Pain

I miss S so much it really hurts. He is all loved up with someone else, they are moving in together shortly. I’ve finally deleted him off social media, every time I clicked his profile was emotional self-harm; it always made me feel worse. So now the temptation has been taken away, I can’t see it anymore even if I wanted to. (And if I’m completely honest I already tried!)

I know that’s a good thing to take that temptation away. I know that in general I’m doing pretty well. But somehow that doesn’t change the pain and the ache of losing him, missing him.

I feel like after 6 months I shouldn’t still feel like this. I know there’s no time limits to put on grief, I know that’s not how it works. But it feels like I should be ok by now, I should be moving forward.

I hate myself for missing him. I hate myself for not being the person he loves anymore. I can’t help but feel very lost, very lonely. I don’t want to be on my own but I can’t imagine feeling safe again, being able to trust someone. I thought after the ex, and all of that pain, I had found someone that was good for me, but then S left me too and now I’ve realised nothing at all in life is certain.

I know I’m upset about them moving in together and that’s what has brought up all this pain again. I want it to go away, I want to be ok. I want to be strong and happy and confident, but tonight I am in pain. I feel like a lost child and everything feels too much.
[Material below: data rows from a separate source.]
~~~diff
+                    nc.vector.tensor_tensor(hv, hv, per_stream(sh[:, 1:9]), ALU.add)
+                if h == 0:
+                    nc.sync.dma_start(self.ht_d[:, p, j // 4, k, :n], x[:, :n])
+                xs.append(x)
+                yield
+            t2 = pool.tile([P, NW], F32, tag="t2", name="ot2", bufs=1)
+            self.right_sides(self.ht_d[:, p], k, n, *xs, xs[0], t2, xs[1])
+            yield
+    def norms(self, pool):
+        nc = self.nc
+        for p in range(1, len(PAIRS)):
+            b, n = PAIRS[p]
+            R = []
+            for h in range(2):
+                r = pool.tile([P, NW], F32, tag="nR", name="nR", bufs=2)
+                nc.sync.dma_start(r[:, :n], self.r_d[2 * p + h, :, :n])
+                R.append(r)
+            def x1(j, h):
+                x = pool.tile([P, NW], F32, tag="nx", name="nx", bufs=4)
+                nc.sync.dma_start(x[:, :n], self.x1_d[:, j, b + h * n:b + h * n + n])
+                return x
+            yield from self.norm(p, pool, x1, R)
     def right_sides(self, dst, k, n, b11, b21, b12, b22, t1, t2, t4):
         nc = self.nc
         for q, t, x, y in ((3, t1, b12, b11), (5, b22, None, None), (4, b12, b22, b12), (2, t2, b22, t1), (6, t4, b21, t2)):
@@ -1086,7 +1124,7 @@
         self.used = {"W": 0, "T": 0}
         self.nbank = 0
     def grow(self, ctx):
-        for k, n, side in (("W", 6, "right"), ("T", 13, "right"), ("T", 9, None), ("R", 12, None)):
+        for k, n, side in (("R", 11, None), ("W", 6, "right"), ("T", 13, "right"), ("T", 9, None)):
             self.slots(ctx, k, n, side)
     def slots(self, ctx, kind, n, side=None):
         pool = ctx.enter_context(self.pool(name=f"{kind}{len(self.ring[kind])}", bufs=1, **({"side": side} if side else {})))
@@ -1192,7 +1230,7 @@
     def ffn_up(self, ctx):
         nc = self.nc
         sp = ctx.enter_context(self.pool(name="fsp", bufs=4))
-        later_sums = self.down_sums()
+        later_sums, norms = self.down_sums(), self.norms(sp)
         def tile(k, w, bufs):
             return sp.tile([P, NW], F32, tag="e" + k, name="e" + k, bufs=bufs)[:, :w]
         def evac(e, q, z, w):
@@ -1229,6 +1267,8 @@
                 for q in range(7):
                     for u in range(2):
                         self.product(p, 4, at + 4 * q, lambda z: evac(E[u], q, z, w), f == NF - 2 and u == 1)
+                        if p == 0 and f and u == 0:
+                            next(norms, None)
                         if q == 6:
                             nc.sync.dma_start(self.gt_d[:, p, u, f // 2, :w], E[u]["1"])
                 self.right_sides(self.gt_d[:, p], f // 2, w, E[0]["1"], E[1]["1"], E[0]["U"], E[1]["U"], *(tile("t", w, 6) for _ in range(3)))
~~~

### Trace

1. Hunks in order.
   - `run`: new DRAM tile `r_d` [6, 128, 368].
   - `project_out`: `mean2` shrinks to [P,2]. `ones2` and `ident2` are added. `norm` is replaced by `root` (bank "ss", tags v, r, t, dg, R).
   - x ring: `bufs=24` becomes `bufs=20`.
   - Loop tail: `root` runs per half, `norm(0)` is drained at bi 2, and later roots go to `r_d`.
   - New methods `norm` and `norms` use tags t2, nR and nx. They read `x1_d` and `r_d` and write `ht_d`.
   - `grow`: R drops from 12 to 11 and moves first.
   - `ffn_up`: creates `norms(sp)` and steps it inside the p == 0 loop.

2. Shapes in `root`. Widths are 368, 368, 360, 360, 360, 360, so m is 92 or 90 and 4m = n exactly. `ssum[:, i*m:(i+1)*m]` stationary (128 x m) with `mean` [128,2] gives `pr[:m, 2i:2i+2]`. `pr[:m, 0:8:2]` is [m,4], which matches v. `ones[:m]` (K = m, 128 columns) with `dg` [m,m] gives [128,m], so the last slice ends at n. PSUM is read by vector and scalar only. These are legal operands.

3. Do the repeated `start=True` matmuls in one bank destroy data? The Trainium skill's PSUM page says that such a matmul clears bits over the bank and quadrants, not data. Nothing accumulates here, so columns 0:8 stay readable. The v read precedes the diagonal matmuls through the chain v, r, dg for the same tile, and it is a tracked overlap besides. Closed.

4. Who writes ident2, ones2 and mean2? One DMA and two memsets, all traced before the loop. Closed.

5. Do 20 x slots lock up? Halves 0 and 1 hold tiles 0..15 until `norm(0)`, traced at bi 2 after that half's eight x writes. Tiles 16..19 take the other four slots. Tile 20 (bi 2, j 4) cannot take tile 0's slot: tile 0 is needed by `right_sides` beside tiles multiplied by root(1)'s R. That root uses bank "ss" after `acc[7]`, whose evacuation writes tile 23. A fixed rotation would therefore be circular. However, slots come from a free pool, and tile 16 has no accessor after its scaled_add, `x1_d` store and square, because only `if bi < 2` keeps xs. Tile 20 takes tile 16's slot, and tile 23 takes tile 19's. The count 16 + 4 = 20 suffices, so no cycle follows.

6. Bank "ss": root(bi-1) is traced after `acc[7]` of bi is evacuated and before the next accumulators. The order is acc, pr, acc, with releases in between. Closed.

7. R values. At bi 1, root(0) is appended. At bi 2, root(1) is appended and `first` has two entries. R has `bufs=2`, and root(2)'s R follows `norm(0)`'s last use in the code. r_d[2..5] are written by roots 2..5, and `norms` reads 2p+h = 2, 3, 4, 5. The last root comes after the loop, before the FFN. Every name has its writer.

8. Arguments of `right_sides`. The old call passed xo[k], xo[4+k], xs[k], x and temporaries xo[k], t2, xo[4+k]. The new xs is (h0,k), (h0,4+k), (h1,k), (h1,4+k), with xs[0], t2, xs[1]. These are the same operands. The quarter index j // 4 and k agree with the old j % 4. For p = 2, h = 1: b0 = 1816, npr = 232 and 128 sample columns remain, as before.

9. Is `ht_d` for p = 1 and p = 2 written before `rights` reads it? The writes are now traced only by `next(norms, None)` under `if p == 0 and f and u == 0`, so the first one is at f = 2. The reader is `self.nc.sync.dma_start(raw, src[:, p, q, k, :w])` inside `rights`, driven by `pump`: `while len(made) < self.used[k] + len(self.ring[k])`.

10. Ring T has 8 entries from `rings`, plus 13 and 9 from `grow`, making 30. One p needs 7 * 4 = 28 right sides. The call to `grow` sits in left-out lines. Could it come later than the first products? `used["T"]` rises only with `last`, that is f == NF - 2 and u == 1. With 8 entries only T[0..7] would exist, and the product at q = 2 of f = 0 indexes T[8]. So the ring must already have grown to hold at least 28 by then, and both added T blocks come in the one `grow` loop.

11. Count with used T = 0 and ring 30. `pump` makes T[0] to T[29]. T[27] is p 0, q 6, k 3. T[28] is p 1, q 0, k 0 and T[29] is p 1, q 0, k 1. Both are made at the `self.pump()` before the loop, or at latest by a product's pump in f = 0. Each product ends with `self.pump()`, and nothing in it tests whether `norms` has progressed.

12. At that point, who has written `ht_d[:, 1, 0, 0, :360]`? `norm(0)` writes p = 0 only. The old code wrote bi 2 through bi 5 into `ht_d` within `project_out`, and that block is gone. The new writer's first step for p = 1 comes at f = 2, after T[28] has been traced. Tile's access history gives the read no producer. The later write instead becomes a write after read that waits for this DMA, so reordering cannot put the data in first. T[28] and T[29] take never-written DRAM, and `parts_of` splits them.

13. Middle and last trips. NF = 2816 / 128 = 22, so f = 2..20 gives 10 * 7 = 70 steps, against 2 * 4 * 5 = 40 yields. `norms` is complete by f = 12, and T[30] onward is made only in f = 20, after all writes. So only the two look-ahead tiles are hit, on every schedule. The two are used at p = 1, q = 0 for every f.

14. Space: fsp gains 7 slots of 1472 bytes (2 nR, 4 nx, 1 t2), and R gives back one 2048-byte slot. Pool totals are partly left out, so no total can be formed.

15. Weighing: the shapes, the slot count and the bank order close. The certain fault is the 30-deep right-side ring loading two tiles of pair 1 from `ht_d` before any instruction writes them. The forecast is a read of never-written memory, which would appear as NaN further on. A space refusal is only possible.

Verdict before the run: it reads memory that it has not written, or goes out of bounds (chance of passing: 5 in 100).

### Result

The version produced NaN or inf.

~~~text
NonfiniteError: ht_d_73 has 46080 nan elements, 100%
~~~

My birthday has brought up feelings too – thoughts of where I “should” be in my life at this age, thoughts of where I thought I would be but I’m nowhere near. My birthday has been difficult for years, it acts as a marker of another year that I’m still struggling. This year it marks 6 months since me and S split up, and a reminder that the years keep going by and I’m still not ok.

All I really want in life is to be loved. I need to learn to love myself first. I know I’m up and down, I know some days are harder than others but I just wish things would be easier. I don’t have the energy for this right now.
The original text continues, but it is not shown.